Кешка отвернулся от реки, от леса не левом берегу, посмотрел на юго-запад – деревья и правда реже, мельче, не то что в заповедном Захотимье. Он попытался достать чутьём до дороги – где-то там, вдали…

И вдруг очнулся от наваждения.

Воды Хотими смыли с него Марины чары, отсекли от земель, пропитанных её властью.

Это должны быть чары. Наверняка. Иначе почему только сейчас ему пришёл в голову очевидный вопрос: даже если когда-то Мара и правда знала Бармура из Летуприса, откуда у неё, безвылазно просидевшей в глуши полвека, уверенность, что он до сих пор там, что он вообще жив?

***

День выдался погожим. Сверкало солнце, в небе красивыми барашками висели облака, щебетали птицы. Может, выправится ещё погодка, подумал мастер Бармур, привычно поднимая взгляд на шпили Филиала: флагштоки и резные флюгеры горели золотом, как в былые времена, а если глядеть сквозь прищур, детали окружающего смазывались, в черепице шатровых крыш исчезали щербины, таяли грязные разводы и, казалось, что головы гордых башен сияют тем же изумрудным блеском, что и двадцать лет назад.

Порой он жалел, что его глаза всё ещё остры, как в молодости…

Старый учёный запер дверь и спустился с крыльца на мостовую, блестящую от подтаявшей наледи. А ветерок-то промозглый. Повесив пустую пока корзину на сгиб локтя, он накинул капюшон, посильнее запахнул пальто, но опомнился – вновь обнажил голову, с досадой оправил на шее белый шарф и побрёл вверх по улице.

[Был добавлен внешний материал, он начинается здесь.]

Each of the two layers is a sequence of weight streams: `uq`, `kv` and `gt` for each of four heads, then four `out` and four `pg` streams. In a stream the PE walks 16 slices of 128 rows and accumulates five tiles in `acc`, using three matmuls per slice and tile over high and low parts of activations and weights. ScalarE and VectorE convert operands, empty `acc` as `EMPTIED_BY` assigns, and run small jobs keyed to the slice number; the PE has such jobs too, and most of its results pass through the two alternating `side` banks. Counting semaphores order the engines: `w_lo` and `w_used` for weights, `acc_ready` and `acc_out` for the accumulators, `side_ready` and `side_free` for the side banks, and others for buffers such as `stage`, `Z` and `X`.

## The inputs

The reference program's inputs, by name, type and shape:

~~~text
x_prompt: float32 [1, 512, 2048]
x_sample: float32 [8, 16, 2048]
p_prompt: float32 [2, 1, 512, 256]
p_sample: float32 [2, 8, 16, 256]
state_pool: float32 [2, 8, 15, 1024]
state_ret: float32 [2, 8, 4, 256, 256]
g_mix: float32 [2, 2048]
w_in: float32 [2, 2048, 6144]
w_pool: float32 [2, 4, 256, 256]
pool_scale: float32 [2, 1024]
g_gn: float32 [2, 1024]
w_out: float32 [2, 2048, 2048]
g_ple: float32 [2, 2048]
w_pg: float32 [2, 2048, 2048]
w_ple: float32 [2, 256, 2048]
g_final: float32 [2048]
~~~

Повсюду виднелись признаки запустения: никто не менял разбитые стёкла в коробках уличных фонарей, не выправлял погнутых столбов, не трудился спилить засохшее дерево и вычистить сор из фонтана, да и выбоин в мостовой прибавилось. Будто кто ночью камни из земли ворует, вздохнул мастер Бармур. Впрочем, по нынешним временам, неудивительно… И ладно бы ветшало лишь общее городское имущество. Неужто Марн-свечник не может подновить облупившуюся вывеску, а Валин-сапожник не в силах козырёк над входом залатать, чтобы заказчикам в дождь за загривок не капало? Вон у Фартаньи-белошвейки занавески в окне на половые тряпки похожи…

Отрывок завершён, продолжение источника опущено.